10 – Know OBJECTIVELY if you will need to hire additional staff to pursue your full arch dental implant / All-on-4 dental implant case goals?

Knowing that 8 to 9 out of 10 practice owners will foolishly rush in and invest $50K-$100K into some scheme trying to get their “dental implant machine” running predictably with full arch / All-on-on-4 cases with ZERO objective information, why not be the 1 or 2 out of 10 who goes about this ‘eyes wide open’ and as a result are more likely to be successful?

As part of our process for taking on potential new members, everyone goes through an objective research step that we charge a fee for to deliver objective advice.  This allows us to be brutally honest with every potential new member.  Based on the objective information provided back to you as the business owner doctor/implantologist, you can then decide does this make sense for me or not.

So, doc, which would you prefer, lots of objective help, some of it free and some parts of it paid for time and expertise?

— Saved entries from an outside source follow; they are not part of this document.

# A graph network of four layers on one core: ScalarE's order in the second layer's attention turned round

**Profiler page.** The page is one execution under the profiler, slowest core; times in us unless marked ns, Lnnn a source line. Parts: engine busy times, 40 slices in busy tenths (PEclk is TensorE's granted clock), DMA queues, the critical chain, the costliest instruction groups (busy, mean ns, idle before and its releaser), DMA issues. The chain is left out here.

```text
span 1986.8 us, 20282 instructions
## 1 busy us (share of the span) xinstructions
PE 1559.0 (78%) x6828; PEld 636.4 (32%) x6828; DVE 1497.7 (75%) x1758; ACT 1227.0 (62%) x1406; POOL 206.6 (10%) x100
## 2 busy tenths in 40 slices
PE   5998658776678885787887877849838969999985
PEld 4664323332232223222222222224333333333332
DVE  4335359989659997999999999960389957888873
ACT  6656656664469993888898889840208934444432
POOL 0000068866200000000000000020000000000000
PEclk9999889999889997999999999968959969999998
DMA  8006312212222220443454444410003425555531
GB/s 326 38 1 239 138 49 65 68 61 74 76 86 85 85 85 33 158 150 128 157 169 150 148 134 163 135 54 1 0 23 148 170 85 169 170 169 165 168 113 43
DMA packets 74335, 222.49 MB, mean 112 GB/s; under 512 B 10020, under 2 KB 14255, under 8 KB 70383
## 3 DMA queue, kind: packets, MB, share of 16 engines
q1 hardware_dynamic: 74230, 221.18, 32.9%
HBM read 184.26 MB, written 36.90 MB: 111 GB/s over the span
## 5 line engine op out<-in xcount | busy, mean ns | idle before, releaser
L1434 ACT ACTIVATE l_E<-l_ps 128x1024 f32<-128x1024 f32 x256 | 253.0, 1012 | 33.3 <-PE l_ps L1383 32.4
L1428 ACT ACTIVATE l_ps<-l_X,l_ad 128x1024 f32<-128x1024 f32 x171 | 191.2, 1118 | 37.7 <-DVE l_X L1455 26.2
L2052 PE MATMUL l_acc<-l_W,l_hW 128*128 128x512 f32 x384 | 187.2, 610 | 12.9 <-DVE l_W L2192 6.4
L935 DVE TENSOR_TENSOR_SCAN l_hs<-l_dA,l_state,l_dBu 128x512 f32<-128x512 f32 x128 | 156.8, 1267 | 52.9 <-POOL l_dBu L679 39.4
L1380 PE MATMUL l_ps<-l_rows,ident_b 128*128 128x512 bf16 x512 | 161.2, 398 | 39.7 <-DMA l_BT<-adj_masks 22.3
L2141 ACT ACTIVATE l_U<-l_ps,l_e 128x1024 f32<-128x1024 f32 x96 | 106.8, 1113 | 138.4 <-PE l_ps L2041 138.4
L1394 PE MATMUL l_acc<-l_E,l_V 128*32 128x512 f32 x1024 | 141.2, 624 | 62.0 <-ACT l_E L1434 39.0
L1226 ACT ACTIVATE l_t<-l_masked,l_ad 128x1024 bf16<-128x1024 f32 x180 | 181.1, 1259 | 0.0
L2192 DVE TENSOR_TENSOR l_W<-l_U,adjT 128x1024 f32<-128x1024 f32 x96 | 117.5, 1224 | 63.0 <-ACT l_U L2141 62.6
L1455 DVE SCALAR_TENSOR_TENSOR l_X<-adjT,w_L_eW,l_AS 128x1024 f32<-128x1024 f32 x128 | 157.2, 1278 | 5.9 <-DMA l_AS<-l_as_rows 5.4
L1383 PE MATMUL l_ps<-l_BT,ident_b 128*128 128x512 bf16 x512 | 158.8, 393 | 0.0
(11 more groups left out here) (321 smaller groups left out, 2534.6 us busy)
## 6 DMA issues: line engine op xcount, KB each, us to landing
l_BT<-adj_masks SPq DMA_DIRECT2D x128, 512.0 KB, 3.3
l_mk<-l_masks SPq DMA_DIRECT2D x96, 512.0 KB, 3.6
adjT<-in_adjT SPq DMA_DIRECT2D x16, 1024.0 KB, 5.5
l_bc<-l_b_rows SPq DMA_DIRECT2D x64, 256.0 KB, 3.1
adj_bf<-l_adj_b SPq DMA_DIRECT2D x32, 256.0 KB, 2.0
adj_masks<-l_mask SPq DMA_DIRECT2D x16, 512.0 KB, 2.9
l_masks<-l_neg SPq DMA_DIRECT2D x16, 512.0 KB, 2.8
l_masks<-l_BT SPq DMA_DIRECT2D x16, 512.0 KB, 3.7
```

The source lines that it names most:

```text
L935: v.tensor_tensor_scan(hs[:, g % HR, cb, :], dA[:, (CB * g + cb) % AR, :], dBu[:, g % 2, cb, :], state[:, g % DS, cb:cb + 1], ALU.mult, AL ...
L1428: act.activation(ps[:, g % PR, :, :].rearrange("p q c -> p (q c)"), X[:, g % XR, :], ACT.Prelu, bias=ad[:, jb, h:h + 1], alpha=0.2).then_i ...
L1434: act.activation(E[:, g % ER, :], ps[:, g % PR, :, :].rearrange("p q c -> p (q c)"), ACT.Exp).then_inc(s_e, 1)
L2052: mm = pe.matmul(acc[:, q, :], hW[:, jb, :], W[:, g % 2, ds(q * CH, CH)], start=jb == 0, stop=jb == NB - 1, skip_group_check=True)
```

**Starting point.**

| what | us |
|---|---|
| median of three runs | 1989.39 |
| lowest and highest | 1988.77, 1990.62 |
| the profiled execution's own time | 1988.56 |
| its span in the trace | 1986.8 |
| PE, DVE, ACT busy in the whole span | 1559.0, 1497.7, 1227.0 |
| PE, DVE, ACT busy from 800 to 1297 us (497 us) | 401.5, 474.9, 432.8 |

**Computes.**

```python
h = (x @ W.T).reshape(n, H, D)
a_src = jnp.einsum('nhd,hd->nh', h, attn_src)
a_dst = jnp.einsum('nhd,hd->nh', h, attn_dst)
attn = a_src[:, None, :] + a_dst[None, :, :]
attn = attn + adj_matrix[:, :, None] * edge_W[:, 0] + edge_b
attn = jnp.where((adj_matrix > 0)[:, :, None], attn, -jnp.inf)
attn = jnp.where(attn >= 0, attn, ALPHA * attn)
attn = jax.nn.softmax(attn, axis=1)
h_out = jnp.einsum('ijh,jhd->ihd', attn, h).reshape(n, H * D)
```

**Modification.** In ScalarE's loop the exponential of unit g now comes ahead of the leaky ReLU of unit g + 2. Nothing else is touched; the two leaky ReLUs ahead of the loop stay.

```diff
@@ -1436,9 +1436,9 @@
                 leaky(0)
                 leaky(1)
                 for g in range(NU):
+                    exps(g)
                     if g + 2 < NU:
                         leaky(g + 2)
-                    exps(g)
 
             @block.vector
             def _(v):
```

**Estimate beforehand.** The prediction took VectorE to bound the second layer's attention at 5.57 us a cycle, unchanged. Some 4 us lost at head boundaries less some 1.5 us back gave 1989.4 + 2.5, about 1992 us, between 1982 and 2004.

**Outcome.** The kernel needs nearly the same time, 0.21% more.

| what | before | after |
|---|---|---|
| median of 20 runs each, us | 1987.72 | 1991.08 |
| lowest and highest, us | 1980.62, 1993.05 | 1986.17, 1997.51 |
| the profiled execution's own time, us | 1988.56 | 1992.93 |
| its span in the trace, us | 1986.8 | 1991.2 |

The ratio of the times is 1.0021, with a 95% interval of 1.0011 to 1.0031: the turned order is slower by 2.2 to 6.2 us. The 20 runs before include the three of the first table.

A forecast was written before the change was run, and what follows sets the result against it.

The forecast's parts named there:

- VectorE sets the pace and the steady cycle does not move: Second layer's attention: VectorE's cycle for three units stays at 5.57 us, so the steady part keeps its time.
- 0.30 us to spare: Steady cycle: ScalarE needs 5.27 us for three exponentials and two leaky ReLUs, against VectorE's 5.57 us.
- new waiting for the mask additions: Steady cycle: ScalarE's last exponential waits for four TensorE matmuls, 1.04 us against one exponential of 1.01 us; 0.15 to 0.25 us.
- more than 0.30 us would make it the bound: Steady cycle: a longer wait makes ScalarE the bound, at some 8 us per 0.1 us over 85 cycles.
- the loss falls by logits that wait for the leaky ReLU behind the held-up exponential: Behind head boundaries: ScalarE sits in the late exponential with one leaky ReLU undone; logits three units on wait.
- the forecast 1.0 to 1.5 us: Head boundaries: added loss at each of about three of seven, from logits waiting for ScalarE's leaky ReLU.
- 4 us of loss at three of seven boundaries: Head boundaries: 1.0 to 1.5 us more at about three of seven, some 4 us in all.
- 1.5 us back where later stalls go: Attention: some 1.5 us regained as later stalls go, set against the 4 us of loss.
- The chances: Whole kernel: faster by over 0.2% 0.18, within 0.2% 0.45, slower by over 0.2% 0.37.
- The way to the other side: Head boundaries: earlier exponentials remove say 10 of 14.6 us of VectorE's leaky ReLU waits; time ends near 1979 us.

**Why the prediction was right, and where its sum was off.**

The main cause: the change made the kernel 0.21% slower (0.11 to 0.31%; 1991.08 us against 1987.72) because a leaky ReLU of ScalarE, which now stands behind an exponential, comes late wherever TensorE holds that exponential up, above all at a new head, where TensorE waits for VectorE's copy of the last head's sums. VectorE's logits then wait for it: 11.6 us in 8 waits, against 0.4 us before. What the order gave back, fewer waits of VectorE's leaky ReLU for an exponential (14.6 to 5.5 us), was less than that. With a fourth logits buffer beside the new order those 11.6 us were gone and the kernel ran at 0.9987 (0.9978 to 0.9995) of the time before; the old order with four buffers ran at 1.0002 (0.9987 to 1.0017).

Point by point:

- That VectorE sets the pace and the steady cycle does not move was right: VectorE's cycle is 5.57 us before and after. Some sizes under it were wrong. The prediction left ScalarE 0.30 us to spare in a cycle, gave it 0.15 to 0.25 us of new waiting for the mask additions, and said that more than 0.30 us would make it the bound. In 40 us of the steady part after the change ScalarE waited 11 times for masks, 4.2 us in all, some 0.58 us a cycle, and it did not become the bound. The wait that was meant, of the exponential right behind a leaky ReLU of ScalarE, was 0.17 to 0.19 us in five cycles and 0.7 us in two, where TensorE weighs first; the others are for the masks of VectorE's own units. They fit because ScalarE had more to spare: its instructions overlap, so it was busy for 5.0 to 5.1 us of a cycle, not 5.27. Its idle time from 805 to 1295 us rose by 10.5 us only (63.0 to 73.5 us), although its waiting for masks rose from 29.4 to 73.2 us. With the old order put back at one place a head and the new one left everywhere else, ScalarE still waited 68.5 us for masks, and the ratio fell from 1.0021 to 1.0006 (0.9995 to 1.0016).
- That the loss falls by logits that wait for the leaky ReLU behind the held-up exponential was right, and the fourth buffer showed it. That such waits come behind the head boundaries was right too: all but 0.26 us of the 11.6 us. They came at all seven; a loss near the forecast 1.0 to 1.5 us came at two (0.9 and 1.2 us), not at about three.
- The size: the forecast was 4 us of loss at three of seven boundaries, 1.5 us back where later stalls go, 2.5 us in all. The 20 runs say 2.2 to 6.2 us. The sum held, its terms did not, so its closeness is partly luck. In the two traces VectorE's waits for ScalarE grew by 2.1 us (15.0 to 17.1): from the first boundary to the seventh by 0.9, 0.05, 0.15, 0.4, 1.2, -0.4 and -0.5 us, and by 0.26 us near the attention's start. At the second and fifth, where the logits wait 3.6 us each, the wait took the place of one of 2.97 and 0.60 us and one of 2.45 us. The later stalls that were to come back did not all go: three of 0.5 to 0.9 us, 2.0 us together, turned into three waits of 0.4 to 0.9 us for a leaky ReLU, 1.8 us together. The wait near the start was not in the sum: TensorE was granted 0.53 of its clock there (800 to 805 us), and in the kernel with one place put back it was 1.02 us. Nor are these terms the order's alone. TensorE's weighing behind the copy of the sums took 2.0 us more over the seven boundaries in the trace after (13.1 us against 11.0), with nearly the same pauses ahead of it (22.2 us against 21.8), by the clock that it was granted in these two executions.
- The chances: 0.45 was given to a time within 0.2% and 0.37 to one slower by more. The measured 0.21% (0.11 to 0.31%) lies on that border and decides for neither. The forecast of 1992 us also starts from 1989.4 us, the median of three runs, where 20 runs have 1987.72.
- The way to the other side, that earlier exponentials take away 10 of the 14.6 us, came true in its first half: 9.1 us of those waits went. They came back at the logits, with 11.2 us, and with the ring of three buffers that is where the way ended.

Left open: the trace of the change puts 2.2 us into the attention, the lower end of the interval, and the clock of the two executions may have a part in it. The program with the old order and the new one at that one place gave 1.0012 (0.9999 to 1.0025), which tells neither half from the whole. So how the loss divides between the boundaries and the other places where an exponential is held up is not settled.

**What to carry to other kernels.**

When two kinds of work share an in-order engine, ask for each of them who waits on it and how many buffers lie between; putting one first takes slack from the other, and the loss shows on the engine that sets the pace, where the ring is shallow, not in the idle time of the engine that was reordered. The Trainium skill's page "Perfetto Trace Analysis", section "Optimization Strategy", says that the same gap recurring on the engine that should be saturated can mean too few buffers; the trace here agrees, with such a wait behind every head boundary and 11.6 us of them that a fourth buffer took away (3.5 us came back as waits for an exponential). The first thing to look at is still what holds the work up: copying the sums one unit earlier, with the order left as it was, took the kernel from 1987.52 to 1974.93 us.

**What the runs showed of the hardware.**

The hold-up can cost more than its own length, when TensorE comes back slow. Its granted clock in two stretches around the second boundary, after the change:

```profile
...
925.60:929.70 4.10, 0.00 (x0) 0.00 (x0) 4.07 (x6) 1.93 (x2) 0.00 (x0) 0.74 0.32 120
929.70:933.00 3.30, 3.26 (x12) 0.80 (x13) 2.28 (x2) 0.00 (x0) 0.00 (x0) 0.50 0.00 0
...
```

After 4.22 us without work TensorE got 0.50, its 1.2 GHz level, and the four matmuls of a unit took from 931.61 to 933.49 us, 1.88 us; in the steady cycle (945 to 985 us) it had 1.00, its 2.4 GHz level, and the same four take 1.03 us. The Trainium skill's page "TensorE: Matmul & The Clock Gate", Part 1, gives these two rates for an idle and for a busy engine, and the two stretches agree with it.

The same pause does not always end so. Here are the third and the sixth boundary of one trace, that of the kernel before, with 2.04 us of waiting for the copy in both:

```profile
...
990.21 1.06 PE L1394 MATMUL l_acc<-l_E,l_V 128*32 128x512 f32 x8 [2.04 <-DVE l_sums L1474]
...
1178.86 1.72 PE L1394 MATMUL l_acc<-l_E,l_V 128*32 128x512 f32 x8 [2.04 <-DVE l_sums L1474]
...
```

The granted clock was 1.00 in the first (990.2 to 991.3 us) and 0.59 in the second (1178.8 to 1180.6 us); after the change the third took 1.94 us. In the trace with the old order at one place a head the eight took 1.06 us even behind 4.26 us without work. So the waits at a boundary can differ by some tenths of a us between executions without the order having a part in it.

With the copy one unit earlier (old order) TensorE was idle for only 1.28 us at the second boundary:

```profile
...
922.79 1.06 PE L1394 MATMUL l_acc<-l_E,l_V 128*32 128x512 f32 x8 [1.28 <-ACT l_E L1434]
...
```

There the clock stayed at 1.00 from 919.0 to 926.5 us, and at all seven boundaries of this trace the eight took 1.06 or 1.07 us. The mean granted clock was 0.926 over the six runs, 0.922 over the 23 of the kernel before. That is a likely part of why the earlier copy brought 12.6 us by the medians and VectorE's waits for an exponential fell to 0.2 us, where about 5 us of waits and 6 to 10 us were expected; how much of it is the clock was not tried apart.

Or simply someone trying to “sugar coat” / sell you on implant advertising just because they are desperate for a short-term sale?

To book your first free discussion (the one where I will review the 15 practice parameters important for your success at full arch implant / All-on-4 implant treatment, advertising and sales), go here.

Be safe, be smart, be a leader,

James

P.S.  Buying objective market research (your local market and competitor diagnosis) is no different than a patient coming to you to pay for a comprehensive dental physical so that you as an expert can derive their treatment options.  [By the way if you are not charging for diagnosis this is a HUGE problem in your sales process!]

It is also the same as you or I paying an expert of any kind to seek an objective opinion in an area where we know we are not the expert.  As example, I recently paid and set a virtual consultation with an ophthalmologist in Israel.  Why?  Because I want her objective advice related to investigative research studies that she oversees that are ahead of the everyday common knowledge the regular ophthalmologists have in their possession.  Paying her for her objective opinion could make a difference in helping with an inherited condition with my eyes.  I will pay her far more for this level of advice than my local ophthalmologist makes because she (just like us in the full arch implant advertising arena) is in command of special knowledge unique to her background and not just what my local doc picked up at the last few meetings he attended or in a journal that took 2-3 years for peer review.

P.S.  2 When I look back, personally, I was guilty of these mistakes myself but in fairness no one in the industry who was trying to sell me on advertising was offering objective advice.  They were simply trying to make that short term sell!

P.S. 3 Sugar coating is for children not for adult, thinking, business owners considering adding a new revenue stream to their practice. Don’t get fooled by anyone out there that glosses over what’s required to not just be great clinically at these cases but to see them month after month in your practice!